Genopolis Consortium, University of Milano-Bicocca, Milan, 20126, Italy.
BMC Immunol. 2011 Aug 29;12:50. doi: 10.1186/1471-2172-12-50.
The selection of relevant genes for sample classification is a common task in many gene expression studies. Although a number of tools have been developed to identify optimal gene expression signatures, they often generate gene lists that are too long to be exploited clinically. Consequently, researchers in the field try to identify the smallest set of genes that provide good sample classification. We investigated the genome-wide expression of the inflammatory phenotype in dendritic cells. Dendritic cells are a complex group of cells that play a critical role in vertebrate immunity. Therefore, the prediction of the inflammatory phenotype in these cells may help with the selection of immune-modulating compounds.

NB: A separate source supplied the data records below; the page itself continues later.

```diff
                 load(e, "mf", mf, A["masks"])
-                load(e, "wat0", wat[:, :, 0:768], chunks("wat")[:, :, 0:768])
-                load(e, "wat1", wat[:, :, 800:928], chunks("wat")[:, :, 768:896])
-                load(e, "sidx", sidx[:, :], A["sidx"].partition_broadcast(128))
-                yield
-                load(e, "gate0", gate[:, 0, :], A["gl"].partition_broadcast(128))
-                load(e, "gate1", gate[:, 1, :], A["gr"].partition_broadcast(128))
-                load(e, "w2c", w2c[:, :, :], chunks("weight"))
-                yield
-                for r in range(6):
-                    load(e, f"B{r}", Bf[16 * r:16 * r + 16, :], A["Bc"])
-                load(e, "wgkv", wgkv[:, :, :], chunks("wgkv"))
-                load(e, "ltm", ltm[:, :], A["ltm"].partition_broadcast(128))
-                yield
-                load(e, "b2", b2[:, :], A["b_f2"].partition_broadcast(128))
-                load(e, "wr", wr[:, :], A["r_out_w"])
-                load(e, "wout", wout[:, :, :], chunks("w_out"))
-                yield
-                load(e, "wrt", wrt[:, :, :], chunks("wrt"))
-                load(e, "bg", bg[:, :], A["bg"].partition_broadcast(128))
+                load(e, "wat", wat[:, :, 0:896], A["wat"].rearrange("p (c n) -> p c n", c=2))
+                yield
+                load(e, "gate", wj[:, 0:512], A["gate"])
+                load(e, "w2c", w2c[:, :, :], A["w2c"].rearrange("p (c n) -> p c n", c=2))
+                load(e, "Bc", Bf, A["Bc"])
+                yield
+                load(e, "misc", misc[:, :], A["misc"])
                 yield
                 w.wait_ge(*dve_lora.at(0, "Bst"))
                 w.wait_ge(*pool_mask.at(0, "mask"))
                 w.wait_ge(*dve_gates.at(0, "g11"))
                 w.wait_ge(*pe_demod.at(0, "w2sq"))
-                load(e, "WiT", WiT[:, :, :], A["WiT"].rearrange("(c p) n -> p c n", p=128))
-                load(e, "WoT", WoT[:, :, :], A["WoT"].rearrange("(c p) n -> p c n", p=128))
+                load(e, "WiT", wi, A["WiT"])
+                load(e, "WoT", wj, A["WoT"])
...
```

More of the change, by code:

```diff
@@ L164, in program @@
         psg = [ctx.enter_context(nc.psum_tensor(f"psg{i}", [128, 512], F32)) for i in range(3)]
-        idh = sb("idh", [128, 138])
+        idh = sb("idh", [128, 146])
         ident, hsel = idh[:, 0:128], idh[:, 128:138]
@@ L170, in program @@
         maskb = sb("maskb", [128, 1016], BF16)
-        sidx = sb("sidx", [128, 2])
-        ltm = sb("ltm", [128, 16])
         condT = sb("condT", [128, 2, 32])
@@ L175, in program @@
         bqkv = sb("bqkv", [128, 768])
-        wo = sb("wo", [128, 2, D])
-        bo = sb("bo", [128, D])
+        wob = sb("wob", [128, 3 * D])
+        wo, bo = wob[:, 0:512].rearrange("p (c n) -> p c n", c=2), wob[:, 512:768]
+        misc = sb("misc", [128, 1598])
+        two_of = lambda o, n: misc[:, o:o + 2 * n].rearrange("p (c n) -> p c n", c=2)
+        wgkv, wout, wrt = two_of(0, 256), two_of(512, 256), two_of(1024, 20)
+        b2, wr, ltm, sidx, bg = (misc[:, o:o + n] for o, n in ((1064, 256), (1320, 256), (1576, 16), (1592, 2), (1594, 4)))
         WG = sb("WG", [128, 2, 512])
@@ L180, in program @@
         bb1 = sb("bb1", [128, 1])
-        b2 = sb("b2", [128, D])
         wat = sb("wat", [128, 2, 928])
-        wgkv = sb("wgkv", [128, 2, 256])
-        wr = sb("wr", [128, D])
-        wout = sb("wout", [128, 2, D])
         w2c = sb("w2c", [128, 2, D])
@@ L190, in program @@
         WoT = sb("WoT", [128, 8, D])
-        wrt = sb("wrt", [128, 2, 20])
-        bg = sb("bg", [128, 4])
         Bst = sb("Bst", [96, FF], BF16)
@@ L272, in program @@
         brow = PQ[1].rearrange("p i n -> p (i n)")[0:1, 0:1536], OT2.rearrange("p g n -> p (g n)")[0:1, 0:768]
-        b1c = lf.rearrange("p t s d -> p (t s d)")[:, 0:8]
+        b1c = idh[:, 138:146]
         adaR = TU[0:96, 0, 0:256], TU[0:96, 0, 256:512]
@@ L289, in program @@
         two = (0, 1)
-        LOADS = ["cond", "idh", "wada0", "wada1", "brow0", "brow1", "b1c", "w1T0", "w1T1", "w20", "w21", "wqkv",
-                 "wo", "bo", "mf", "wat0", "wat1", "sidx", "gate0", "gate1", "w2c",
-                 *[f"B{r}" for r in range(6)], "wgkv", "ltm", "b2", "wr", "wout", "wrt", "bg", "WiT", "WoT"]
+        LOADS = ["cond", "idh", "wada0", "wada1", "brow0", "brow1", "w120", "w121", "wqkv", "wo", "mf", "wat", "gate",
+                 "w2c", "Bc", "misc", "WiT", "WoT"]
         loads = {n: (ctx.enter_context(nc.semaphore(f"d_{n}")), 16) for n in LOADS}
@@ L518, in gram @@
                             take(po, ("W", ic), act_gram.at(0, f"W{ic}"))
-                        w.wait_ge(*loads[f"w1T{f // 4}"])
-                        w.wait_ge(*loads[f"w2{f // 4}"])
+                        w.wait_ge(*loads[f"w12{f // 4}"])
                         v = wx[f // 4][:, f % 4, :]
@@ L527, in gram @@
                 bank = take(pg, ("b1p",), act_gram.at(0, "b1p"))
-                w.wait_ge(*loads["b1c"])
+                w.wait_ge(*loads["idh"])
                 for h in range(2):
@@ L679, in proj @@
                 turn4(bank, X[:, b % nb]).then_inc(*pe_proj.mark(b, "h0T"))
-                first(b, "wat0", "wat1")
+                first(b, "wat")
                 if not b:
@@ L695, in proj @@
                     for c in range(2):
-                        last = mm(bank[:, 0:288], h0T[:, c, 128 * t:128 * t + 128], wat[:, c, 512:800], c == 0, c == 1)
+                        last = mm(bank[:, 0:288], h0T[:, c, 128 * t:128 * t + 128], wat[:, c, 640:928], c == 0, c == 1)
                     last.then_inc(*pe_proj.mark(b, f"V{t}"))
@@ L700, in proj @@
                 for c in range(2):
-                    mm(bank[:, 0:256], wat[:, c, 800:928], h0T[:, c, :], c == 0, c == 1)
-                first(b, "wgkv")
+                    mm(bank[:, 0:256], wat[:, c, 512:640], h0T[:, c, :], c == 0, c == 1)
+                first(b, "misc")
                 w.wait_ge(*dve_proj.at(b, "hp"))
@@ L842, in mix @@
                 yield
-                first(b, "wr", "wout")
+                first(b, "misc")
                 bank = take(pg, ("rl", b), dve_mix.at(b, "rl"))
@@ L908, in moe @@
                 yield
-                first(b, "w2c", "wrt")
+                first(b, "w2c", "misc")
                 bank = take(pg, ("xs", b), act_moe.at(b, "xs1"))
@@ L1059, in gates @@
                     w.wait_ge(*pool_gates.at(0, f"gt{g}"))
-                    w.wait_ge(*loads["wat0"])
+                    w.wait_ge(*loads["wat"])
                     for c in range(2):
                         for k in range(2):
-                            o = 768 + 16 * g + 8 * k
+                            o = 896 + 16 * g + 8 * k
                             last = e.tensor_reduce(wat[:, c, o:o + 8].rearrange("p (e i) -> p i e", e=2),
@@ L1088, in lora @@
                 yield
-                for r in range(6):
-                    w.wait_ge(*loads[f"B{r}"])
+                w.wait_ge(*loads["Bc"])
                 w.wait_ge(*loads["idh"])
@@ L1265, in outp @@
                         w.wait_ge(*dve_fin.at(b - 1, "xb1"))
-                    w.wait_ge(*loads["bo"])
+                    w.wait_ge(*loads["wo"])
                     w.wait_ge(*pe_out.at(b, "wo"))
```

A data mining protocol was applied to microarray data for murine cell lines treated with various inflammatory stimuli. The learning and validation data sets consisted of 155 and 49 samples, respectively. The data mining protocol reduced the number of probe sets from 5,802 to 10, then from 10 to 6 and finally from 6 to 3. The performances of a set of supervised classification models were compared. The best accuracy, when using the six following genes --Il12b, Cd40, Socs3, Irgm1, Plin2 and Lgals3bp-- was obtained by Tree Augmented Naïve Bayes and Nearest Neighbour (91.8%). Using the smallest set of three genes --Il12b, Cd40 and Socs3-- the performance remained satisfactory and the best accuracy was with Support Vector Machine (95.9%). These data mining models, using data for the genes Il12b, Cd40 and Socs3, were validated with a human data set consisting of 27 samples. Support Vector Machines (71.4%) and Nearest Neighbour (92.6%) gave the worst performances, but the remaining models correctly classified all the 27 samples.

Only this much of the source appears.